EXERCISE GOAL: Give back all of the records, exactly and completely.

DATA FOR REVIEW:
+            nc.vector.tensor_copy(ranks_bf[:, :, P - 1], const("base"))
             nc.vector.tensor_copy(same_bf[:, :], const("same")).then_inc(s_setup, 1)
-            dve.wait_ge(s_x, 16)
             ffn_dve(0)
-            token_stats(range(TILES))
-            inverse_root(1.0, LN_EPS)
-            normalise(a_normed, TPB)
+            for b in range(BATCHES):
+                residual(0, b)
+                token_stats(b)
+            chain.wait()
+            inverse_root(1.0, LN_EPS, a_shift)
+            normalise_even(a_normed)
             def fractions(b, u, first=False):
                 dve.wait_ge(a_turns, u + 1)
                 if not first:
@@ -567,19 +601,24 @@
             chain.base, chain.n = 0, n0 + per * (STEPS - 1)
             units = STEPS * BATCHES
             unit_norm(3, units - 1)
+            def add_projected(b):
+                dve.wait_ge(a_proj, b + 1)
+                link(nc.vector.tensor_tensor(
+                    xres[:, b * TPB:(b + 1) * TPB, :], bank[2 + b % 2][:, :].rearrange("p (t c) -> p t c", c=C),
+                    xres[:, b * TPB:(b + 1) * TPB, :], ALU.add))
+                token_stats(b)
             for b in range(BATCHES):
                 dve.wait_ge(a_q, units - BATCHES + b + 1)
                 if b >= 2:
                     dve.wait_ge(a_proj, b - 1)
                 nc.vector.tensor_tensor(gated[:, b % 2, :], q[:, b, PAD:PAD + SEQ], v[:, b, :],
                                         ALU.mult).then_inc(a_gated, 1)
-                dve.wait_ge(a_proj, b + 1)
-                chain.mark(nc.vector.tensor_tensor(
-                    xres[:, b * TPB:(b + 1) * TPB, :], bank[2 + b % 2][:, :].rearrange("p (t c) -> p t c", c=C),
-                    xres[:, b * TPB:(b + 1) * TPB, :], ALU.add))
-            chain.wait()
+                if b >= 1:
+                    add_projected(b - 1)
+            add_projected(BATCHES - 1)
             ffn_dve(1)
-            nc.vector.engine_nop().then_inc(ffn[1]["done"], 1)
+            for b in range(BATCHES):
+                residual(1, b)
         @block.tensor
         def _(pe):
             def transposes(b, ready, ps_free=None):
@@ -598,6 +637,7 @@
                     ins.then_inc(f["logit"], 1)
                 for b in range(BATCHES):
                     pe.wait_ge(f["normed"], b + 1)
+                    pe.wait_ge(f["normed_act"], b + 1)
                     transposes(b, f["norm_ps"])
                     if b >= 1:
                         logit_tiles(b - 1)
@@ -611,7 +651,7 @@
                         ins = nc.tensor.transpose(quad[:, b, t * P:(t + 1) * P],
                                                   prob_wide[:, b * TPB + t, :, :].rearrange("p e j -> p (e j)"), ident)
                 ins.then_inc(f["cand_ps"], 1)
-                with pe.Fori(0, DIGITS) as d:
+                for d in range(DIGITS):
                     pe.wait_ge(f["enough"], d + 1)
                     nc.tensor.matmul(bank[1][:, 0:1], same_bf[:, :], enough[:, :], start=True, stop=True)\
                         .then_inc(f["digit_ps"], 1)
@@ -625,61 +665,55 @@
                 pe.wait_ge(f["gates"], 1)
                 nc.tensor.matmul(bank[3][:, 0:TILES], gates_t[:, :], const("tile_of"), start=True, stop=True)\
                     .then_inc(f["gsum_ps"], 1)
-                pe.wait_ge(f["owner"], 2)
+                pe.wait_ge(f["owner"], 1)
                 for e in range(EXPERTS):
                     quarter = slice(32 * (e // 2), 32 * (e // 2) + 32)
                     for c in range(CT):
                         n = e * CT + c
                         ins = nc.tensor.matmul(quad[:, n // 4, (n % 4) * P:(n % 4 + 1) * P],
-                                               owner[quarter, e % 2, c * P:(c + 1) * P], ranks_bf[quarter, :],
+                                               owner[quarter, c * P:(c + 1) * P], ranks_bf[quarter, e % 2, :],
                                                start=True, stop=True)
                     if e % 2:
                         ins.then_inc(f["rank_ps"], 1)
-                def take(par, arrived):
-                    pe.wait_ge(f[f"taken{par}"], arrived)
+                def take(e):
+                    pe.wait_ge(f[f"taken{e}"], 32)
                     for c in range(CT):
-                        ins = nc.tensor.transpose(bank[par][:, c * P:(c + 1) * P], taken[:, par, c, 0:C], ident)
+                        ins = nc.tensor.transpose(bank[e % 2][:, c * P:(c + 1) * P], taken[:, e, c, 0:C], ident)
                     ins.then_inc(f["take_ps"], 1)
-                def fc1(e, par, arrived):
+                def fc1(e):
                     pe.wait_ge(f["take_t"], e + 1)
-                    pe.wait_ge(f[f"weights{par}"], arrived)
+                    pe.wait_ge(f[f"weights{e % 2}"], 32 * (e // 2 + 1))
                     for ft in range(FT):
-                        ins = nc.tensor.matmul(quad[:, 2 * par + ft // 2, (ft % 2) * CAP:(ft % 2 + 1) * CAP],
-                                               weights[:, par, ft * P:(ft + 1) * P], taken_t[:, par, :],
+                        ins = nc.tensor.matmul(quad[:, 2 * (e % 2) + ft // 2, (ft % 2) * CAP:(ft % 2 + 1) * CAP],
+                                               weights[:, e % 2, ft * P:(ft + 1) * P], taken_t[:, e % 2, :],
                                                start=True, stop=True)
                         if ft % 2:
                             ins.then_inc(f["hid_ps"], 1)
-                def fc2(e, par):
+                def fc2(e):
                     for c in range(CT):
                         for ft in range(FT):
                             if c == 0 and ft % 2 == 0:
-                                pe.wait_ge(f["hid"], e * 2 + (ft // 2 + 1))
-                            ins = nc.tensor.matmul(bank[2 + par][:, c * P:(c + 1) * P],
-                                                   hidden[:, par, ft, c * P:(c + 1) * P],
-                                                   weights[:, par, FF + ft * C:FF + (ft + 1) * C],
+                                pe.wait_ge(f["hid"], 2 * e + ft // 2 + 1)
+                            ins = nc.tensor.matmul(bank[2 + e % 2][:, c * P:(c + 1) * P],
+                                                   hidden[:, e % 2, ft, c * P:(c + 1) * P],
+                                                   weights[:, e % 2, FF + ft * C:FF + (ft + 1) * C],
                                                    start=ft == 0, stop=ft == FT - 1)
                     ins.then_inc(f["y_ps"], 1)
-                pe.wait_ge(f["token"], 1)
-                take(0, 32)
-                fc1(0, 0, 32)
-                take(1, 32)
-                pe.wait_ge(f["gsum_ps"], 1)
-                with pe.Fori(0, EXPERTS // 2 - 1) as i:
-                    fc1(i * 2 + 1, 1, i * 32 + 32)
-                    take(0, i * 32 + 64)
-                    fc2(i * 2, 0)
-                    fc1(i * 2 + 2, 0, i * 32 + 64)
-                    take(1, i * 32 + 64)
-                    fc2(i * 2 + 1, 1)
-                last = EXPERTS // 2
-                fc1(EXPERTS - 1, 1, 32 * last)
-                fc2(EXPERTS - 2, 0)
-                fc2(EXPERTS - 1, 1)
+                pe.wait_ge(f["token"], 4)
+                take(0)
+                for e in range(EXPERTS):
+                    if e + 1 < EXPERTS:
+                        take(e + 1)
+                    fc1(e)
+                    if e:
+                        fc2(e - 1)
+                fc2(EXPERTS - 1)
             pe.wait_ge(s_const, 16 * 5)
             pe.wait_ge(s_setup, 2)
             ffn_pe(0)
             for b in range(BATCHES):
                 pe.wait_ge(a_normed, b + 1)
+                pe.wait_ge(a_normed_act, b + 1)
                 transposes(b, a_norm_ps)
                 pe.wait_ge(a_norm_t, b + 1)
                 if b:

SOLUTION FOR THIS PROBLEM:
+            nc.vector.tensor_copy(ranks_bf[:, :, P - 1], const("base"))
             nc.vector.tensor_copy(same_bf[:, :], const("same")).then_inc(s_setup, 1)
-            dve.wait_ge(s_x, 16)
             ffn_dve(0)
-            token_stats(range(TILES))
-            inverse_root(1.0, LN_EPS)
-            normalise(a_normed, TPB)
+            for b in range(BATCHES):
+                residual(0, b)
+                token_stats(b)
+            chain.wait()
+            inverse_root(1.0, LN_EPS, a_shift)
+            normalise_even(a_normed)
             def fractions(b, u, first=False):
                 dve.wait_ge(a_turns, u + 1)
                 if not first:
@@ -567,19 +601,24 @@
             chain.base, chain.n = 0, n0 + per * (STEPS - 1)
             units = STEPS * BATCHES
             unit_norm(3, units - 1)
+            def add_projected(b):
+                dve.wait_ge(a_proj, b + 1)
+                link(nc.vector.tensor_tensor(
+                    xres[:, b * TPB:(b + 1) * TPB, :], bank[2 + b % 2][:, :].rearrange("p (t c) -> p t c", c=C),
+                    xres[:, b * TPB:(b + 1) * TPB, :], ALU.add))
+                token_stats(b)
             for b in range(BATCHES):
                 dve.wait_ge(a_q, units - BATCHES + b + 1)
                 if b >= 2:
                     dve.wait_ge(a_proj, b - 1)
                 nc.vector.tensor_tensor(gated[:, b % 2, :], q[:, b, PAD:PAD + SEQ], v[:, b, :],
                                         ALU.mult).then_inc(a_gated, 1)
-                dve.wait_ge(a_proj, b + 1)
-                chain.mark(nc.vector.tensor_tensor(
-                    xres[:, b * TPB:(b + 1) * TPB, :], bank[2 + b % 2][:, :].rearrange("p (t c) -> p t c", c=C),
-                    xres[:, b * TPB:(b + 1) * TPB, :], ALU.add))
-            chain.wait()
+                if b >= 1:
+                    add_projected(b - 1)
+            add_projected(BATCHES - 1)
             ffn_dve(1)
-            nc.vector.engine_nop().then_inc(ffn[1]["done"], 1)
+            for b in range(BATCHES):
+                residual(1, b)
         @block.tensor
         def _(pe):
             def transposes(b, ready, ps_free=None):
@@ -598,6 +637,7 @@
                     ins.then_inc(f["logit"], 1)
                 for b in range(BATCHES):
                     pe.wait_ge(f["normed"], b + 1)
+                    pe.wait_ge(f["normed_act"], b + 1)
                     transposes(b, f["norm_ps"])
                     if b >= 1:
                         logit_tiles(b - 1)
@@ -611,7 +651,7 @@
                         ins = nc.tensor.transpose(quad[:, b, t * P:(t + 1) * P],
                                                   prob_wide[:, b * TPB + t, :, :].rearrange("p e j -> p (e j)"), ident)
                 ins.then_inc(f["cand_ps"], 1)
-                with pe.Fori(0, DIGITS) as d:
+                for d in range(DIGITS):
                     pe.wait_ge(f["enough"], d + 1)
                     nc.tensor.matmul(bank[1][:, 0:1], same_bf[:, :], enough[:, :], start=True, stop=True)\
                         .then_inc(f["digit_ps"], 1)
@@ -625,61 +665,55 @@
                 pe.wait_ge(f["gates"], 1)
                 nc.tensor.matmul(bank[3][:, 0:TILES], gates_t[:, :], const("tile_of"), start=True, stop=True)\
                     .then_inc(f["gsum_ps"], 1)
-                pe.wait_ge(f["owner"], 2)
+                pe.wait_ge(f["owner"], 1)
                 for e in range(EXPERTS):
                     quarter = slice(32 * (e // 2), 32 * (e // 2) + 32)
                     for c in range(CT):
                         n = e * CT + c
                         ins = nc.tensor.matmul(quad[:, n // 4, (n % 4) * P:(n % 4 + 1) * P],
-                                               owner[quarter, e % 2, c * P:(c + 1) * P], ranks_bf[quarter, :],
+                                               owner[quarter, c * P:(c + 1) * P], ranks_bf[quarter, e % 2, :],
                                                start=True, stop=True)
                     if e % 2:
                         ins.then_inc(f["rank_ps"], 1)
-                def take(par, arrived):
-                    pe.wait_ge(f[f"taken{par}"], arrived)
+                def take(e):
+                    pe.wait_ge(f[f"taken{e}"], 32)
                     for c in range(CT):
-                        ins = nc.tensor.transpose(bank[par][:, c * P:(c + 1) * P], taken[:, par, c, 0:C], ident)
+                        ins = nc.tensor.transpose(bank[e % 2][:, c * P:(c + 1) * P], taken[:, e, c, 0:C], ident)
                     ins.then_inc(f["take_ps"], 1)
-                def fc1(e, par, arrived):
+                def fc1(e):
                     pe.wait_ge(f["take_t"], e + 1)
-                    pe.wait_ge(f[f"weights{par}"], arrived)
+                    pe.wait_ge(f[f"weights{e % 2}"], 32 * (e // 2 + 1))
                     for ft in range(FT):
-                        ins = nc.tensor.matmul(quad[:, 2 * par + ft // 2, (ft % 2) * CAP:(ft % 2 + 1) * CAP],
-                                               weights[:, par, ft * P:(ft + 1) * P], taken_t[:, par, :],
+                        ins = nc.tensor.matmul(quad[:, 2 * (e % 2) + ft // 2, (ft % 2) * CAP:(ft % 2 + 1) * CAP],
+                                               weights[:, e % 2, ft * P:(ft + 1) * P], taken_t[:, e % 2, :],
                                                start=True, stop=True)
                         if ft % 2:
                             ins.then_inc(f["hid_ps"], 1)
-                def fc2(e, par):
+                def fc2(e):
                     for c in range(CT):
                         for ft in range(FT):
                             if c == 0 and ft % 2 == 0:
-                                pe.wait_ge(f["hid"], e * 2 + (ft // 2 + 1))
-                            ins = nc.tensor.matmul(bank[2 + par][:, c * P:(c + 1) * P],
-                                                   hidden[:, par, ft, c * P:(c + 1) * P],
-                                                   weights[:, par, FF + ft * C:FF + (ft + 1) * C],
+                                pe.wait_ge(f["hid"], 2 * e + ft // 2 + 1)
+                            ins = nc.tensor.matmul(bank[2 + e % 2][:, c * P:(c + 1) * P],
+                                                   hidden[:, e % 2, ft, c * P:(c + 1) * P],
+                                                   weights[:, e % 2, FF + ft * C:FF + (ft + 1) * C],
                                                    start=ft == 0, stop=ft == FT - 1)
                     ins.then_inc(f["y_ps"], 1)
-                pe.wait_ge(f["token"], 1)
-                take(0, 32)
-                fc1(0, 0, 32)
-                take(1, 32)
-                pe.wait_ge(f["gsum_ps"], 1)
-                with pe.Fori(0, EXPERTS // 2 - 1) as i:
-                    fc1(i * 2 + 1, 1, i * 32 + 32)
-                    take(0, i * 32 + 64)
-                    fc2(i * 2, 0)
-                    fc1(i * 2 + 2, 0, i * 32 + 64)
-                    take(1, i * 32 + 64)
-                    fc2(i * 2 + 1, 1)
-                last = EXPERTS // 2
-                fc1(EXPERTS - 1, 1, 32 * last)
-                fc2(EXPERTS - 2, 0)
-                fc2(EXPERTS - 1, 1)
+                pe.wait_ge(f["token"], 4)
+                take(0)
+                for e in range(EXPERTS):
+                    if e + 1 < EXPERTS:
+                        take(e + 1)
+                    fc1(e)
+                    if e:
+                        fc2(e - 1)
+                fc2(EXPERTS - 1)
             pe.wait_ge(s_const, 16 * 5)
             pe.wait_ge(s_setup, 2)
             ffn_pe(0)
             for b in range(BATCHES):
                 pe.wait_ge(a_normed, b + 1)
+                pe.wait_ge(a_normed_act, b + 1)
                 transposes(b, a_norm_ps)
                 pe.wait_ge(a_norm_t, b + 1)
                 if b:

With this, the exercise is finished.